Signes religieux à l’école : il est grand temps que les autorités compétentes assument leurs responsabilités !

 

La récente décision du Conseil d’Etat de déclarer irrecevable la demande du MRAX d’annuler les points des règlements d’ordre intérieur des athénées de Gilly et de Vauban interdisant depuis la rentrée 2005 « le port de tout couvre-chef, de signe ostensible d’appartenance politique ou religieuse dans l’enceinte de l’établissement » relance la polémique sur les signes religieux à l’école.   

 

En novembre 2007, trente intellectuels, enseignants, hommes et femmes engagés en politiques ou simples citoyens lançaient une pétition[1] qui, devant la recrudescence recrudescence des exigences religieuses ou dites telles à l’école, demandait aux responsables politiques et aux ministres compétents en matière d’enseignement d’interdire tout signe ostensible d’appartenance philosophique ou religieuse dans le cadre scolaire et de mettre tout en  œuvre pour préserver l’école des tentatives d’immixtion du religieux dans le contenu des enseignements et les critères d'organisation de la vie scolaire.

Cette pétition fut très rapidement cosignée par plusieurs milliers de personnes, et donna naissance à la création du Réseau d’Actions pour la Promotion d’un Etat laïque[2]. Mais il en fallait plus pour décider nos ministres compétents à prendre une décision qui, pour être de bon sens, n’en risquait pas moins de leur attirer les foudres d’une partie de leur électorat.

 

Aujourd’hui, le Conseil d’Etat vient à son tour de se prononcer, rappelant fort opportunément que non seulement interdire le port de signes d’appartenance religieuse à l’école n’est pas discriminatoire, mais que cela contribue au contraire à lutter contre les discriminations, rejoignant donc parfaitement l’objet social du MRAX. Nous réitérons notre appel aux responsables politiques pour qu’ils sortent enfin de leur silence et prennent leurs responsabilités.

 

La question de la mainmise des pouvoirs religieux – institués ou non -  dans la sphère scolaire », en effet, n’est pas, contrairement à ce qu’avait prétendu la ministre Marie Aréna en son temps, une question de « projets pédagogiques contrastés, consacrés par des règlements d’ordre intérieur différents, ce qui permet aux parents et aux élèves de faire le choix de l’établissement qu’ils estiment le plus adapté à leurs aspirations ».

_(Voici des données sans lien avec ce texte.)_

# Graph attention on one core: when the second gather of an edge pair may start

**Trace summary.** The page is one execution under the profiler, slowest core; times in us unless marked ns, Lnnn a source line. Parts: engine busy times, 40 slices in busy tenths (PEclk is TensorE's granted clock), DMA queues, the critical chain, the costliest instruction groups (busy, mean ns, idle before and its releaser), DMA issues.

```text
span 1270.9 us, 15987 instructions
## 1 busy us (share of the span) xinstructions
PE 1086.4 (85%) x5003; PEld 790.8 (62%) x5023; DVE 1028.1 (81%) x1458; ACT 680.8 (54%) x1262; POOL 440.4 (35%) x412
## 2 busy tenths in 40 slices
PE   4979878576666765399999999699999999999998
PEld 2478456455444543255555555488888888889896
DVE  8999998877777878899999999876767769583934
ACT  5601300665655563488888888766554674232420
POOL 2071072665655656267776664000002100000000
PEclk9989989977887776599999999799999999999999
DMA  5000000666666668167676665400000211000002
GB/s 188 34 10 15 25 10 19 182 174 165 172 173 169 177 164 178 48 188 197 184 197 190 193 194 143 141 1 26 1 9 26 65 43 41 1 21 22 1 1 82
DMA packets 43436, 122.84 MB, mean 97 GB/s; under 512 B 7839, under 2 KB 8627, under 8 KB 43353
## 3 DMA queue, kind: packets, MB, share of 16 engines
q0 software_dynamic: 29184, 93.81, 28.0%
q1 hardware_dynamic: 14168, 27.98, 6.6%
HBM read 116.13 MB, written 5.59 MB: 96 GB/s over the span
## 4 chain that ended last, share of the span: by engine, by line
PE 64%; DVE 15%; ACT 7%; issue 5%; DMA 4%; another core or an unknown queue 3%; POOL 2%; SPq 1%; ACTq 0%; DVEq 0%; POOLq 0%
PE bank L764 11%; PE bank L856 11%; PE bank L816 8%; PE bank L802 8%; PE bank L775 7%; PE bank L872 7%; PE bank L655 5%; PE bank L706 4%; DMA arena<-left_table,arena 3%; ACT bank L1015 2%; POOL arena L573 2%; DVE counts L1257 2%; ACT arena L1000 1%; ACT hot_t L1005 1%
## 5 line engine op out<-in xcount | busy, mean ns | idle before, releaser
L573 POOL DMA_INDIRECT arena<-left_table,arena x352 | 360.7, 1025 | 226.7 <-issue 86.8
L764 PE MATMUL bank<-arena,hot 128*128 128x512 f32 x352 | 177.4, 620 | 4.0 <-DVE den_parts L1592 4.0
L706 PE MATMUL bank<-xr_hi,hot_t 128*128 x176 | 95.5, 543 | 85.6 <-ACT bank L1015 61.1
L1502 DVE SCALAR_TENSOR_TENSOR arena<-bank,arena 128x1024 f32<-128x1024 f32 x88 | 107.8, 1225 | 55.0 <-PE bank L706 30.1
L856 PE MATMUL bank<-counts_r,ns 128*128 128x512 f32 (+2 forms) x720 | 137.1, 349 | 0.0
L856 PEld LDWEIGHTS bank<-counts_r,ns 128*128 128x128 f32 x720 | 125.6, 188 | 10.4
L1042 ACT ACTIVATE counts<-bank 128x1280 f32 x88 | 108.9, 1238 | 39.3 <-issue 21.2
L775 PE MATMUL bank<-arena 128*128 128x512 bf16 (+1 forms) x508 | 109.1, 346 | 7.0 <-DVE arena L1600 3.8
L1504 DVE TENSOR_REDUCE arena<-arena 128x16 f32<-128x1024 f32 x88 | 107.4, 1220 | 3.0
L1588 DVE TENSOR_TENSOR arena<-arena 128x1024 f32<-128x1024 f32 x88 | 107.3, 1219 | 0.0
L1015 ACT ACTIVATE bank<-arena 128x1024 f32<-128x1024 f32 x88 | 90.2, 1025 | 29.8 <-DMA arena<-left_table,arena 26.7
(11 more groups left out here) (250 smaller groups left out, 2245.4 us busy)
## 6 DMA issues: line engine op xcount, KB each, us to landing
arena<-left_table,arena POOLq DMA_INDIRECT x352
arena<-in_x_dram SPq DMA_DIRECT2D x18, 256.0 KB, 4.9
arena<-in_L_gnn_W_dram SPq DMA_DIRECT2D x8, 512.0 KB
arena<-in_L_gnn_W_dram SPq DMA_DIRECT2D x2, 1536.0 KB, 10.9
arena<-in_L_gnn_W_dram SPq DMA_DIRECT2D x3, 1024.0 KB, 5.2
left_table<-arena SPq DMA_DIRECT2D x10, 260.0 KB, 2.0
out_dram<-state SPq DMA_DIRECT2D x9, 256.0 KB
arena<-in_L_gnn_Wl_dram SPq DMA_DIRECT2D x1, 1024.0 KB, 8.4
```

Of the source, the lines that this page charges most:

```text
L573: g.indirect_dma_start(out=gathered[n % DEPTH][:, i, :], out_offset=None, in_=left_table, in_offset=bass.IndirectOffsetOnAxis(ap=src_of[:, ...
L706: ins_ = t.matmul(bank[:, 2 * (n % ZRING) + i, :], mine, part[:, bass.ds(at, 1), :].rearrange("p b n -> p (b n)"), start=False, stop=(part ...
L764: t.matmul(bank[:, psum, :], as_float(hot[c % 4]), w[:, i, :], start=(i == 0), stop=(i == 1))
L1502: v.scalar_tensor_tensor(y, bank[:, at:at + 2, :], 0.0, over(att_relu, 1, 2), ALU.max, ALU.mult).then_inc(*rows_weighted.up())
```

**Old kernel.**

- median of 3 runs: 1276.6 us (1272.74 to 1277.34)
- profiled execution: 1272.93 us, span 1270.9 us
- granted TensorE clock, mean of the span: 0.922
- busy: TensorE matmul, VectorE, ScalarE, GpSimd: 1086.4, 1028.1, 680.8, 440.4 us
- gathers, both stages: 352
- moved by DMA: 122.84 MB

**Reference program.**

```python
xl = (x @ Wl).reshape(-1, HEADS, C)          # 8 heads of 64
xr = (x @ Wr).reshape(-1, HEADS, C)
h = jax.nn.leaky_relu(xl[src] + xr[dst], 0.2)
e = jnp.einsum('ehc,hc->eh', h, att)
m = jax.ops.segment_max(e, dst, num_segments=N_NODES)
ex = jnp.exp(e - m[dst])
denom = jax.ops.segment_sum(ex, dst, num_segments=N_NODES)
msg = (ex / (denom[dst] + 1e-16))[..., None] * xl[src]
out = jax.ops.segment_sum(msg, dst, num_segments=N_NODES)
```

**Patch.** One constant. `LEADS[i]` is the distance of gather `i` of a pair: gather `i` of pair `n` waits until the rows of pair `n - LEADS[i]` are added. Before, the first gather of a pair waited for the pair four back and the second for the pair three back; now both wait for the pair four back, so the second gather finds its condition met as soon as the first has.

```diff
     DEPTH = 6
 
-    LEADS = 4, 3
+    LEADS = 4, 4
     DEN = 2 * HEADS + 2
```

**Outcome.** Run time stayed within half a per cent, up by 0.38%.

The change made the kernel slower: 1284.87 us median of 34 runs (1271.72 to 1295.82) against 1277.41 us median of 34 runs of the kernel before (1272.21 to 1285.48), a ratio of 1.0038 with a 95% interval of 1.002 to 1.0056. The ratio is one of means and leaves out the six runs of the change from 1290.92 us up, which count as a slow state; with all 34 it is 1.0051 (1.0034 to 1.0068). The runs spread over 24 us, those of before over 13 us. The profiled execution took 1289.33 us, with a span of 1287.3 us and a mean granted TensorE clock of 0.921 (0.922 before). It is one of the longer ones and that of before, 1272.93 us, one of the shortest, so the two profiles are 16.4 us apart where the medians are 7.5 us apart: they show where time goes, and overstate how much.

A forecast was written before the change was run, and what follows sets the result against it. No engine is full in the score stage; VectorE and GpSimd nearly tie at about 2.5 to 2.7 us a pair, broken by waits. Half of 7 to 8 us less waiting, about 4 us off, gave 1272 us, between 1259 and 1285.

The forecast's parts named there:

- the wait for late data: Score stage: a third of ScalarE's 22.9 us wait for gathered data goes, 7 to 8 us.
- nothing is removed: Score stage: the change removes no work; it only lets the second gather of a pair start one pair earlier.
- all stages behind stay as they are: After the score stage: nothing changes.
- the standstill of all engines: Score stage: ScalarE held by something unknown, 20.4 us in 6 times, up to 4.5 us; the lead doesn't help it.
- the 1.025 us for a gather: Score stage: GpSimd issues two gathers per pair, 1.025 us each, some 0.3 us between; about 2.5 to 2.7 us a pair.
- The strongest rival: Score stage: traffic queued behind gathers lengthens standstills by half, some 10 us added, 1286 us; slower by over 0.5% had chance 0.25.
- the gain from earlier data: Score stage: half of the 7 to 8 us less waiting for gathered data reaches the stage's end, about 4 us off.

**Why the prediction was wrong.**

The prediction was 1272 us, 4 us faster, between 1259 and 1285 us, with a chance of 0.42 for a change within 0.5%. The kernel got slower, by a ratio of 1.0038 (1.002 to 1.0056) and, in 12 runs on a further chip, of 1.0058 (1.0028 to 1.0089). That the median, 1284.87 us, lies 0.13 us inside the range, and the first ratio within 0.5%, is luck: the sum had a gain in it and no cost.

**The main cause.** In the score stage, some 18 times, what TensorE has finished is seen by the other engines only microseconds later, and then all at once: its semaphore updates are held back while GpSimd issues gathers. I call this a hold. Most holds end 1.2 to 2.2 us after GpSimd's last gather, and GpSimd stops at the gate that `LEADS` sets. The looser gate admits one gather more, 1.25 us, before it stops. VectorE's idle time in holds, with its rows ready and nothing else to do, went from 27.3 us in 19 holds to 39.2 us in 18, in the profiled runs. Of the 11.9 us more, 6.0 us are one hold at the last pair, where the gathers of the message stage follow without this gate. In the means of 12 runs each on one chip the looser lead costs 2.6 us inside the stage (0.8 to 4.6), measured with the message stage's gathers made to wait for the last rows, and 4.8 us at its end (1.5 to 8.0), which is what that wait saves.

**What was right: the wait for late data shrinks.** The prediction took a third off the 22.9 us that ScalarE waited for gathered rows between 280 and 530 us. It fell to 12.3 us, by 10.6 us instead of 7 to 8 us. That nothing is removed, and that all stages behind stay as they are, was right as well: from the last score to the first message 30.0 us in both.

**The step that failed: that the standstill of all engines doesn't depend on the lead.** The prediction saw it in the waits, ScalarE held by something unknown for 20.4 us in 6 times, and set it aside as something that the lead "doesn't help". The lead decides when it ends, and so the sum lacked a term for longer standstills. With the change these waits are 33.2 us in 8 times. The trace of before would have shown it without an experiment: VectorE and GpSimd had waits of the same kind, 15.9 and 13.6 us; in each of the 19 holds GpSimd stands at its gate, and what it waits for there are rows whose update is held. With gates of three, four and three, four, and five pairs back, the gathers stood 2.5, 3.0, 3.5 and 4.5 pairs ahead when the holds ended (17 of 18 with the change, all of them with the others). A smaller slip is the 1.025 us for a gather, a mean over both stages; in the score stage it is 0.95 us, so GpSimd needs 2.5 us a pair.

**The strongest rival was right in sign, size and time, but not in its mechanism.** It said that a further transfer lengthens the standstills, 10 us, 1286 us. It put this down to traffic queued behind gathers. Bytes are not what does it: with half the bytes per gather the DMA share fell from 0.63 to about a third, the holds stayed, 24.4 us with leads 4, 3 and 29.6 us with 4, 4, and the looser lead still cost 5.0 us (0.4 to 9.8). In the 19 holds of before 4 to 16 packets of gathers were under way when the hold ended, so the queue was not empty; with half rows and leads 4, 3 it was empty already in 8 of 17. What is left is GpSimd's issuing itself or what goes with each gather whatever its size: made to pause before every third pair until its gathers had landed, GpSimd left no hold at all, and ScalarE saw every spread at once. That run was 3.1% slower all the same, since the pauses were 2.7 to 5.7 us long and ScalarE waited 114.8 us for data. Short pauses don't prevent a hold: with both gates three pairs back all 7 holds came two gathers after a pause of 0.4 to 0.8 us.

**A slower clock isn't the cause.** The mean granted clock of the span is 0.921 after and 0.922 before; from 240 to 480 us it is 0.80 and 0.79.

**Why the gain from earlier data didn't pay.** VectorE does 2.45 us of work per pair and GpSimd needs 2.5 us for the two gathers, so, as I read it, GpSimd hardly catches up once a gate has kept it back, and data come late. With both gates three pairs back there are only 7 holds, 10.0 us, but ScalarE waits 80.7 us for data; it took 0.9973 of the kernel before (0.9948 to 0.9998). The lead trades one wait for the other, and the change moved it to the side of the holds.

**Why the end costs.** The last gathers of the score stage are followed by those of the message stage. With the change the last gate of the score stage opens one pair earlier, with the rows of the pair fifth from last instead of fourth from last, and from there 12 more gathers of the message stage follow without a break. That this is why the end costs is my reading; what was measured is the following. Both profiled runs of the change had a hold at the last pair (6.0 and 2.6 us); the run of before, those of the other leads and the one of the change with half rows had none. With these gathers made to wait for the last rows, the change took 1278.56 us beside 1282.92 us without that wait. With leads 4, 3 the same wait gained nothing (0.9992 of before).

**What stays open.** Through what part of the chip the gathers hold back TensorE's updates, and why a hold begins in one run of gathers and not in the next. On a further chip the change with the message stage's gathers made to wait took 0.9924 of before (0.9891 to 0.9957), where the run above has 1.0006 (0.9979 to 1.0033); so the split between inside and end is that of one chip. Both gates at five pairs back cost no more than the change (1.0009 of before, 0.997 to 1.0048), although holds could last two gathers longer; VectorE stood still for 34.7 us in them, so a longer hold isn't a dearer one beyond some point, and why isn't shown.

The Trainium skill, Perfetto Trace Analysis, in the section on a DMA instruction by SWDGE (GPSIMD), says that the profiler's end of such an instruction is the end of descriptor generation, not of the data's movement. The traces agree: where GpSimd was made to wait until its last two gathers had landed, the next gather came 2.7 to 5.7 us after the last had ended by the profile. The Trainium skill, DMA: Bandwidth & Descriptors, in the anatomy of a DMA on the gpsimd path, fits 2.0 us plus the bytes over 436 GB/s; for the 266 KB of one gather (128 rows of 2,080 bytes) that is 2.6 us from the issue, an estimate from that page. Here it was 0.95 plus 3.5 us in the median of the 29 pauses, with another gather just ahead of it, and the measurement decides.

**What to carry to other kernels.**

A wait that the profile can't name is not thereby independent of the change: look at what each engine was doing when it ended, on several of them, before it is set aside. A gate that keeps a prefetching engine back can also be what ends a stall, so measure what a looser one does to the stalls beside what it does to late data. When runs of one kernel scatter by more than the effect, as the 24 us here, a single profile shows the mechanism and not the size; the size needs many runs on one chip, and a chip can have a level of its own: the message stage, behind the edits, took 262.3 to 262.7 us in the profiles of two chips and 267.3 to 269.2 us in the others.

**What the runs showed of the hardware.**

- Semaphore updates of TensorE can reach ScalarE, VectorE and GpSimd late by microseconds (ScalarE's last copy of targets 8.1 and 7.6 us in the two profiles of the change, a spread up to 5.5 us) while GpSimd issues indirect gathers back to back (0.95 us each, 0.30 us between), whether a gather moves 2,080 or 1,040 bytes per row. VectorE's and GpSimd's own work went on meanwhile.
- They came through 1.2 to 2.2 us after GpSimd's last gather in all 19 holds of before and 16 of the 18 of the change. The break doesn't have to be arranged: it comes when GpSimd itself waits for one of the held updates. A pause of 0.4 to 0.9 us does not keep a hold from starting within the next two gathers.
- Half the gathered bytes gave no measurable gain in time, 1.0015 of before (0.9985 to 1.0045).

La question des signes religieux à l’école concerne au contraire la manière dont se conçoit l’enseignement bénéficiant de subsides publics, et ne peut donc être laissée à la responsabilité exclusive des chefs d’établissements que l’Etat abandonne par là à toutes les pressions. De la même manière, des questions telles que la place des convictions philosophiques au sein de l’école ou l’application des principes de mixité sociale et des sexes – notamment l’égalité en droits et en devoirs des hommes et des femmes – constituent des questions politiques essentielles qui doivent être tranchées par la puissance publique et le pouvoir politique, garants des valeurs fondatrices de notre société.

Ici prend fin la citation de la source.